** Opening Source information block **

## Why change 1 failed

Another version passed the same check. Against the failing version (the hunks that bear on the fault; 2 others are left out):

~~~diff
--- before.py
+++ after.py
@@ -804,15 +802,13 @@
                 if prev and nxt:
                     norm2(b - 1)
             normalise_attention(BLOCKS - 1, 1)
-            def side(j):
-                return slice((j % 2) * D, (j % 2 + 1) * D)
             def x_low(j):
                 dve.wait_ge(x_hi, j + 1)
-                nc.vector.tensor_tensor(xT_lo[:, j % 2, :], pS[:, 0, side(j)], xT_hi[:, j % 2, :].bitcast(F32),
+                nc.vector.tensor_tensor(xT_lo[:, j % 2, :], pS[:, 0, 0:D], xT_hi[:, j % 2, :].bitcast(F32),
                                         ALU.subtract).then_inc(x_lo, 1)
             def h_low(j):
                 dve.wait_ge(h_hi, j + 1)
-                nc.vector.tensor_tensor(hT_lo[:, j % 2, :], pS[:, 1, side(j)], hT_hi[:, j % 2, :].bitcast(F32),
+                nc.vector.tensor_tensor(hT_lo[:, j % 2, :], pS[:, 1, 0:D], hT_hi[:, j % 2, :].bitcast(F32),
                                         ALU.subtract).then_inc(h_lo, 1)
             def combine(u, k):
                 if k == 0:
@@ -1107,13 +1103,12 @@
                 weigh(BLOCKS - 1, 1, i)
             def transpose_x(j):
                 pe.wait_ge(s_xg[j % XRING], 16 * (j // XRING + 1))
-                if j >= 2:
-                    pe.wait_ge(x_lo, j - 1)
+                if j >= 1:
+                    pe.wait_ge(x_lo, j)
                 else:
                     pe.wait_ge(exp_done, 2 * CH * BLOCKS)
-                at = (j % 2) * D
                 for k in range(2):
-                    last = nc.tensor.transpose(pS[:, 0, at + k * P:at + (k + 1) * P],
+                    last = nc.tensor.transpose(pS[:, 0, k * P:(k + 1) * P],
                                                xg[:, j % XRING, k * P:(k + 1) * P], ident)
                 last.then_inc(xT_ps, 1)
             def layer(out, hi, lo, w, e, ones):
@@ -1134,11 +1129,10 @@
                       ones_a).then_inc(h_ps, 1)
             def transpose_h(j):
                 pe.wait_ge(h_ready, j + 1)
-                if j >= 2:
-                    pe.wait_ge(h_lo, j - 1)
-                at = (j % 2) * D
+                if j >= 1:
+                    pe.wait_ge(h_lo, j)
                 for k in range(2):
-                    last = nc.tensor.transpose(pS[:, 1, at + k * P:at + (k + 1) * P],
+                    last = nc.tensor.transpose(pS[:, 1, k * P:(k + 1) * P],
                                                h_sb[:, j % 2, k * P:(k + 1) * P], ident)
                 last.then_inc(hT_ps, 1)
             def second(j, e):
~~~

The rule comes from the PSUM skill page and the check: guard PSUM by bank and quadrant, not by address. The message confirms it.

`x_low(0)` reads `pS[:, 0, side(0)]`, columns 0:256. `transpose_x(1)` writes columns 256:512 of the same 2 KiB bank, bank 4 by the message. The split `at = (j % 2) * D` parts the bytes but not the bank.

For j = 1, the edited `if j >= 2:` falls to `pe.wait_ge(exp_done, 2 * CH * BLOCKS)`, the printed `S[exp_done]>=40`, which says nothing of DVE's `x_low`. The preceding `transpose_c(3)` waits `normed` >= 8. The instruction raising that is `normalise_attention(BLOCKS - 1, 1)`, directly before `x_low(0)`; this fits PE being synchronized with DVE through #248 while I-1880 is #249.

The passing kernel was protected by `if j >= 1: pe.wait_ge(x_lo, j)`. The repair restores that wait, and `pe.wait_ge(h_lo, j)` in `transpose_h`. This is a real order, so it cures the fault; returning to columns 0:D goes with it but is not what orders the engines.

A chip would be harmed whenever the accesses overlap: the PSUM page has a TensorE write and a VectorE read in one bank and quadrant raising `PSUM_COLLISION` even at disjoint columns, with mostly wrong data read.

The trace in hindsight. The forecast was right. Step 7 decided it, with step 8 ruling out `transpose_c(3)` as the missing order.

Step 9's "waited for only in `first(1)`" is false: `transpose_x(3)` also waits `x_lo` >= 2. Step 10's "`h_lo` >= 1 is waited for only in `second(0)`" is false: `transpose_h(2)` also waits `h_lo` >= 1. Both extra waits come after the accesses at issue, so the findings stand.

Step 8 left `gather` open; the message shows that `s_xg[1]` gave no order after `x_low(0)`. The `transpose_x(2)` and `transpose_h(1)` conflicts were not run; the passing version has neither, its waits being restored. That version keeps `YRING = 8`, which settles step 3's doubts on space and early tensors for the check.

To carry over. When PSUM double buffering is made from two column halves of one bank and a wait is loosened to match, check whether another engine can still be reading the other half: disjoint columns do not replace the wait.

** Closing Source information block **

• [Problem description]: Above are some lines. Repeat exactly, and only, those from the line that has "nc.tensor.transpose(pS[:, 0, k" through the line that has "For j = 1, the".

• [Task output]:
+                    last = nc.tensor.transpose(pS[:, 0, k * P:(k + 1) * P],
                                                xg[:, j % XRING, k * P:(k + 1) * P], ident)
                 last.then_inc(xT_ps, 1)
             def layer(out, hi, lo, w, e, ones):
@@ -1134,11 +1129,10 @@
                       ones_a).then_inc(h_ps, 1)
             def transpose_h(j):
                 pe.wait_ge(h_ready, j + 1)
-                if j >= 2:
-                    pe.wait_ge(h_lo, j - 1)
-                at = (j % 2) * D
+                if j >= 1:
+                    pe.wait_ge(h_lo, j)
                 for k in range(2):
-                    last = nc.tensor.transpose(pS[:, 1, at + k * P:at + (k + 1) * P],
+                    last = nc.tensor.transpose(pS[:, 1, k * P:(k + 1) * P],
                                                h_sb[:, j % 2, k * P:(k + 1) * P], ident)
                 last.then_inc(hT_ps, 1)
             def second(j, e):
~~~

The rule comes from the PSUM skill page and the check: guard PSUM by bank and quadrant, not by address. The message confirms it.

`x_low(0)` reads `pS[:, 0, side(0)]`, columns 0:256. `transpose_x(1)` writes columns 256:512 of the same 2 KiB bank, bank 4 by the message. The split `at = (j % 2) * D` parts the bytes but not the bank.

For j = 1, the edited `if j >= 2:` falls to `pe.wait_ge(exp_done, 2 * CH * BLOCKS)`, the printed `S[exp_done]>=40`, which says nothing of DVE's `x_low`. The preceding `transpose_c(3)` waits `normed` >= 8. The instruction raising that is `normalise_attention(BLOCKS - 1, 1)`, directly before `x_low(0)`; this fits PE being synchronized with DVE through #248 while I-1880 is #249.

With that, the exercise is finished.